Strengths of our study include its randomised placebo-controlled design, large sample size, long follow-up period and strong participant adherence. Our study also has several limitations. Only a limited number of inflammatory and cardiac markers were selected for study. It is possible that our interventions had effects on immune activity and cardiac function that were not reflected in these selected serum biomarkers. Also, biomarker concentrations could have been affected by unaccounted participant-specific events such as changes in dietary practices or acute illness, though these are unlikely to have differed by treatment assignment.
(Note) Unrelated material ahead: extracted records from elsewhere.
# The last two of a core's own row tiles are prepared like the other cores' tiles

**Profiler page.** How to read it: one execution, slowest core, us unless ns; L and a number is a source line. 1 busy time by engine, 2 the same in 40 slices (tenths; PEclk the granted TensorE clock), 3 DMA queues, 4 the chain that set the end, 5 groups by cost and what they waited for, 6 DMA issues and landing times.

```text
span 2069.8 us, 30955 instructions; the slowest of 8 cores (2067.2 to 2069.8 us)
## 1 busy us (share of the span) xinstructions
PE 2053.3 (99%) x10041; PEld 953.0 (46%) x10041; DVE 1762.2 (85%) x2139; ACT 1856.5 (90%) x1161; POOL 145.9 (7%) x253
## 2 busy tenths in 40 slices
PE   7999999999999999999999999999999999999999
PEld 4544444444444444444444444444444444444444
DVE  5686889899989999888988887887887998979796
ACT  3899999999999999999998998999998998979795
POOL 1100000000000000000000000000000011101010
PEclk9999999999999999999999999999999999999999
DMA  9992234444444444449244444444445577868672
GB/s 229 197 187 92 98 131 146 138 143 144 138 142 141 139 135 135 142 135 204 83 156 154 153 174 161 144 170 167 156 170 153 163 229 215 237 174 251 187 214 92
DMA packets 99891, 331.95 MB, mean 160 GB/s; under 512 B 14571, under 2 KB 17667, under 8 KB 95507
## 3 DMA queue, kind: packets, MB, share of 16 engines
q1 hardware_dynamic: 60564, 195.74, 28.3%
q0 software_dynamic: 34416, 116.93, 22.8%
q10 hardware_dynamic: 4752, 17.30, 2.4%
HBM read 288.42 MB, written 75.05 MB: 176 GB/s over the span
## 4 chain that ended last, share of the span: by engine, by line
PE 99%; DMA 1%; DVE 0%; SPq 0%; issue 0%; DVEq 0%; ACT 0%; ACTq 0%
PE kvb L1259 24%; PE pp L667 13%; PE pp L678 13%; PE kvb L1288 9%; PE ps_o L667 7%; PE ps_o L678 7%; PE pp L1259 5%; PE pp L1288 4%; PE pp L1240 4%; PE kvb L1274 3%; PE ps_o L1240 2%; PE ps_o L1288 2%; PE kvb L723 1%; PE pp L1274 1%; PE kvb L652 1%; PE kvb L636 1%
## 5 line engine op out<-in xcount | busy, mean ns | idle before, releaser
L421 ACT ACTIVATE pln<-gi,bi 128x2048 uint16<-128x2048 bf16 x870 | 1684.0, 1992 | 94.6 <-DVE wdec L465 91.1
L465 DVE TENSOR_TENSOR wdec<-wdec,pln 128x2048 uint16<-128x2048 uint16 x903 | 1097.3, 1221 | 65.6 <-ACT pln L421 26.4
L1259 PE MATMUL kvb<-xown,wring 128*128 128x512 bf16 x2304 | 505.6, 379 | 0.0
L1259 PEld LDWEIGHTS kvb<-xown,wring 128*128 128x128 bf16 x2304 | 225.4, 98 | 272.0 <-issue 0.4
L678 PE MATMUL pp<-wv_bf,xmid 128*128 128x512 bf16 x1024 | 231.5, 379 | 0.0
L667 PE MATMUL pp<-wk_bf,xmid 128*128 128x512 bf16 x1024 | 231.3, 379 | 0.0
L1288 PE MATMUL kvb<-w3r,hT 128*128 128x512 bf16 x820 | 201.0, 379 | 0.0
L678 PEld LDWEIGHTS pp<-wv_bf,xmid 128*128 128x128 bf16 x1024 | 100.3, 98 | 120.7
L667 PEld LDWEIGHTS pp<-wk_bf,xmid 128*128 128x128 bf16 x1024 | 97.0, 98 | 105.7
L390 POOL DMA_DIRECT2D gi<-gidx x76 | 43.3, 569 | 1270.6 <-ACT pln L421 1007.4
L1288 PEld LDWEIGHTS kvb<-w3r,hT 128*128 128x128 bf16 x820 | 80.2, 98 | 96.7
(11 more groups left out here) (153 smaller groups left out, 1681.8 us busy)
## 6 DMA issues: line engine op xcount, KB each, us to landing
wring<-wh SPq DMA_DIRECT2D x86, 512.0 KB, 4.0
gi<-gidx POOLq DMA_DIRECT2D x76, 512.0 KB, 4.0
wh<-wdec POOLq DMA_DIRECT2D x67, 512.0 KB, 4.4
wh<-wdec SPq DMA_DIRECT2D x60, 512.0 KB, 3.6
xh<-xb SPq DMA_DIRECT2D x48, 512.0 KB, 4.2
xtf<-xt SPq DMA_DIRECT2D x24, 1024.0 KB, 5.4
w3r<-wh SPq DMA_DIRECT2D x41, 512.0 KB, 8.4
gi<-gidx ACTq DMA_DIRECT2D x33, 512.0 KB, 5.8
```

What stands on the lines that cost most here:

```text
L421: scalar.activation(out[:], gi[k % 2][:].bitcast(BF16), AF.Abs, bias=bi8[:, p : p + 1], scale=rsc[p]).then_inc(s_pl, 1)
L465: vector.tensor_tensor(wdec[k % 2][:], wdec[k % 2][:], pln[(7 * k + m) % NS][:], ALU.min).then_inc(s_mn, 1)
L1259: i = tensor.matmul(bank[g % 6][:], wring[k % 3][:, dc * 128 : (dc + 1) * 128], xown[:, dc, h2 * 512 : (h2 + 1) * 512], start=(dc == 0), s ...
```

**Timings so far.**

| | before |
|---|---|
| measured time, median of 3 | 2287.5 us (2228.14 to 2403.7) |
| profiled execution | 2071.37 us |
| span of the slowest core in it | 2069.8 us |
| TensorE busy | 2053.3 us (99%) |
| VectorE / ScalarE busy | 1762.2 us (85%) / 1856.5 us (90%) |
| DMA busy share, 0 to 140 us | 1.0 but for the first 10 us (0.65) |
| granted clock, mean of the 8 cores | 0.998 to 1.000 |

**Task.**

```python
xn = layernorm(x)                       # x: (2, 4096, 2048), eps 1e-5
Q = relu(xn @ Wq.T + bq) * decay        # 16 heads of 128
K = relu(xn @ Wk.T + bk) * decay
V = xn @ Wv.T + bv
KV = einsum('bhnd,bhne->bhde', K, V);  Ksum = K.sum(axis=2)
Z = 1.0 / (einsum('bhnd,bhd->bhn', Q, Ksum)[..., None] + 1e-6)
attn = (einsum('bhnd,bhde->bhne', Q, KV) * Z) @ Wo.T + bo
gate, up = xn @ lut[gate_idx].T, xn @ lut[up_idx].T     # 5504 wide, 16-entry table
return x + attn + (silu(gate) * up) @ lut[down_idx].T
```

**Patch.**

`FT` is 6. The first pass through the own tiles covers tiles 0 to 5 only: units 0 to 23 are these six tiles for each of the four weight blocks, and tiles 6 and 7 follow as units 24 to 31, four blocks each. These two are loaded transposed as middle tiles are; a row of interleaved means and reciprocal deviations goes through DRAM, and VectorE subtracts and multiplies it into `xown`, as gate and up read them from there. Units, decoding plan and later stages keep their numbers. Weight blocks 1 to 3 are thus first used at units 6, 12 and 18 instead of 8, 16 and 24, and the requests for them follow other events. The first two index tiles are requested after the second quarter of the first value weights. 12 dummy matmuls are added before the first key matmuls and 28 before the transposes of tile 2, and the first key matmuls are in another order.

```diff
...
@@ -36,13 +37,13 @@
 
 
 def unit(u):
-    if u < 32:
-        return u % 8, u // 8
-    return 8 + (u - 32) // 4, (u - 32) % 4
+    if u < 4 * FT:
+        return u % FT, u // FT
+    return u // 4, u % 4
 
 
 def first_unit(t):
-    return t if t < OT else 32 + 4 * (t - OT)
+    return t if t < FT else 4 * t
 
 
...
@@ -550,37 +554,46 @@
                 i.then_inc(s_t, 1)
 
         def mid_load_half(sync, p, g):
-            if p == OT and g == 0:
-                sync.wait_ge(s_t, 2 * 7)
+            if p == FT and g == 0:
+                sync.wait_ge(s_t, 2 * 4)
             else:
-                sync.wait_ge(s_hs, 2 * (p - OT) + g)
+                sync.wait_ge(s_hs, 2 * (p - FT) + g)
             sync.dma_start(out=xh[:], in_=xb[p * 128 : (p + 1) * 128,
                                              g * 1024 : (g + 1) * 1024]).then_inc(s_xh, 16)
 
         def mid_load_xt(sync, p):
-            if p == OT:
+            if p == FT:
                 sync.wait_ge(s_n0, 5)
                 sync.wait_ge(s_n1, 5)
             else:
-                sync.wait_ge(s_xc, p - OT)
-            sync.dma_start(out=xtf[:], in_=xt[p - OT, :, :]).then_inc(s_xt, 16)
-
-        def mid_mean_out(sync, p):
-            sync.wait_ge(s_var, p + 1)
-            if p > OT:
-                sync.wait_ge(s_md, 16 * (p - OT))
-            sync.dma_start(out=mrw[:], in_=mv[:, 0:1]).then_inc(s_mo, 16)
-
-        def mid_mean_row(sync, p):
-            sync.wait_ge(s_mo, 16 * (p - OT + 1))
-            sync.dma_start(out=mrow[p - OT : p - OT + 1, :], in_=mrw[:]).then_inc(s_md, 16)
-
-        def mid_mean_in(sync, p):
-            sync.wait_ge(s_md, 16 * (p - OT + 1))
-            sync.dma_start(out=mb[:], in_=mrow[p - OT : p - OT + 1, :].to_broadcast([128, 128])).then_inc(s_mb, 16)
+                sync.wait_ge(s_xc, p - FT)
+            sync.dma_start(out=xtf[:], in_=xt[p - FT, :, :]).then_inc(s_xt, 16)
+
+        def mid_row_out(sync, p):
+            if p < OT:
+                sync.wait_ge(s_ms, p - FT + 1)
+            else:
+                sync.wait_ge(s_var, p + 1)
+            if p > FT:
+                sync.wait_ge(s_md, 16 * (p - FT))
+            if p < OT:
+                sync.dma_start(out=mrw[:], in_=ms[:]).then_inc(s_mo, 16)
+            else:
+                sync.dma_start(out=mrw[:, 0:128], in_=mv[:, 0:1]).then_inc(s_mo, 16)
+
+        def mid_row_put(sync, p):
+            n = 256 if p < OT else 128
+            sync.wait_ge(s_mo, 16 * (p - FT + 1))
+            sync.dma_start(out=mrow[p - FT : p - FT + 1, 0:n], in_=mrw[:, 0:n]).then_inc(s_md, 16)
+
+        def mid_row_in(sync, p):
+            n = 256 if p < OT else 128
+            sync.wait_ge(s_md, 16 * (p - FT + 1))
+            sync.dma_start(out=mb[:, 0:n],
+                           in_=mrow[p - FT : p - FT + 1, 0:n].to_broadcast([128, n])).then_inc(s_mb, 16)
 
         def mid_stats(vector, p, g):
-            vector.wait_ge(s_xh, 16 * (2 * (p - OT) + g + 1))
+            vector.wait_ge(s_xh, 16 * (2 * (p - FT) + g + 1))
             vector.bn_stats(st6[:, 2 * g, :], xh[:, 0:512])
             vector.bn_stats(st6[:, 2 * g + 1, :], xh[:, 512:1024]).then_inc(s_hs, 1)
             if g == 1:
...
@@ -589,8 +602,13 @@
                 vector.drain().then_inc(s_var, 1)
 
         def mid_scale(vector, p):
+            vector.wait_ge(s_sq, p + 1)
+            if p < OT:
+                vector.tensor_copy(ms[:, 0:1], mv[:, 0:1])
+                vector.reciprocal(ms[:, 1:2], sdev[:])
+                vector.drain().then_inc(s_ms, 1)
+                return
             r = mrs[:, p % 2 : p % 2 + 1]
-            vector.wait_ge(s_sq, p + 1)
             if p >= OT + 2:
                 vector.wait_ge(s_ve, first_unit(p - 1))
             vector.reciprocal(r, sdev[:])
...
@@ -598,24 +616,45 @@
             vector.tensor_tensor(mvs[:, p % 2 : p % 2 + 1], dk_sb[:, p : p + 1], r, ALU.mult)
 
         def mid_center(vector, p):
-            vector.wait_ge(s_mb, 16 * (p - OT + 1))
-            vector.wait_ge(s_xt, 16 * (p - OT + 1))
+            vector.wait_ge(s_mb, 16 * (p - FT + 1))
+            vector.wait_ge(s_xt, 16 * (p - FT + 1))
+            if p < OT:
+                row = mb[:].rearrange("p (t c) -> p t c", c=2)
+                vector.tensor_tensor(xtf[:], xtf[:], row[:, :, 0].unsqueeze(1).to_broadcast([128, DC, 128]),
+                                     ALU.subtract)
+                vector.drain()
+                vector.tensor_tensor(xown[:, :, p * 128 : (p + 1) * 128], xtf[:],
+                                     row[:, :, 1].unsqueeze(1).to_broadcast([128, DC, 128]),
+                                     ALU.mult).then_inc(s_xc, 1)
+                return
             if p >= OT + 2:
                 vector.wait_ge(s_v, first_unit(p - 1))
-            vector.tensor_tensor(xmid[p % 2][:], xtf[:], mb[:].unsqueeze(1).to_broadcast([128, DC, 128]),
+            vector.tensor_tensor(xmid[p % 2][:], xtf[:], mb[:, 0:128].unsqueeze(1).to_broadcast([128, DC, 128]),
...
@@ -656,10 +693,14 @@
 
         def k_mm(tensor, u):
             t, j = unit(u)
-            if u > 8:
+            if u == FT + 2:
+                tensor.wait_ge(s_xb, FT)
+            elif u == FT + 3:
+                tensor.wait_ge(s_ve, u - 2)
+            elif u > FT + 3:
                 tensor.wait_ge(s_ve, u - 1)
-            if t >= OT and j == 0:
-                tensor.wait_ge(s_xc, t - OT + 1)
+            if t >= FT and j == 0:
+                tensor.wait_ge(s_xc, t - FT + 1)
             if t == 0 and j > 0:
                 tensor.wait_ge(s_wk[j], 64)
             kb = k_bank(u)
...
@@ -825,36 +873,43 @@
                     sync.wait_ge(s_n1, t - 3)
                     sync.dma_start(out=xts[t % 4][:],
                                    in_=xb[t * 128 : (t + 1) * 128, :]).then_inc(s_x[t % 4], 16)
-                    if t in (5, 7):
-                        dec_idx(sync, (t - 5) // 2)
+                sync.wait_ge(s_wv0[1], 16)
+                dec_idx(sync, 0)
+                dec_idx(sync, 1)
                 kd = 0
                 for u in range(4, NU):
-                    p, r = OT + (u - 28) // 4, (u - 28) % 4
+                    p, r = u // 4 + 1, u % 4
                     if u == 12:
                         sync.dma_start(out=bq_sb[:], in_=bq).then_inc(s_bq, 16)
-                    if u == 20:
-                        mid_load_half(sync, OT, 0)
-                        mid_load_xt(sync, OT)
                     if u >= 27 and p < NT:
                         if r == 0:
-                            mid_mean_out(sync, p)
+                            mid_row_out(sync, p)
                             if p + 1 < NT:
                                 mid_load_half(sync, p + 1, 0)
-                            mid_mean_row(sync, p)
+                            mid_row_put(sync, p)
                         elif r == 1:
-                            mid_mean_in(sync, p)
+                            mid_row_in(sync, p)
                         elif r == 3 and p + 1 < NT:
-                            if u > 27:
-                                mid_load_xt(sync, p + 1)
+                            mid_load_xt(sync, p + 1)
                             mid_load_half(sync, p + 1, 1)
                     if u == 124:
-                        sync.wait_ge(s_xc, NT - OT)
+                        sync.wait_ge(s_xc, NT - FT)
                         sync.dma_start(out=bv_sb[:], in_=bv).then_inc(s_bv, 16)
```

Additionally, our study included relatively few participants with baseline serum 25(OH)D concentrations <30 nmol/l, among whom vitamin D supplementation may plausibly have a larger effect [41, 42], though we did not observe heterogeneity in treatment effect by baseline 25(OH)D concentration.

In conclusion, supplementation with 2000 IU daily of vitamin D3 or 1 g daily of n-3 fatty acids in adults with type 2 diabetes did not reduce concentrations of inflammatory biomarkers or NT-proBNP. Contrary to our expectations, we observed a significant increase in NT-proBNP with vitamin D3 compared with placebo. Our study contributes to a growing body of literature that suggests the observed benefits of vitamin D3 and n-3 fatty acids in laboratory studies may not directly translate to clinical benefit.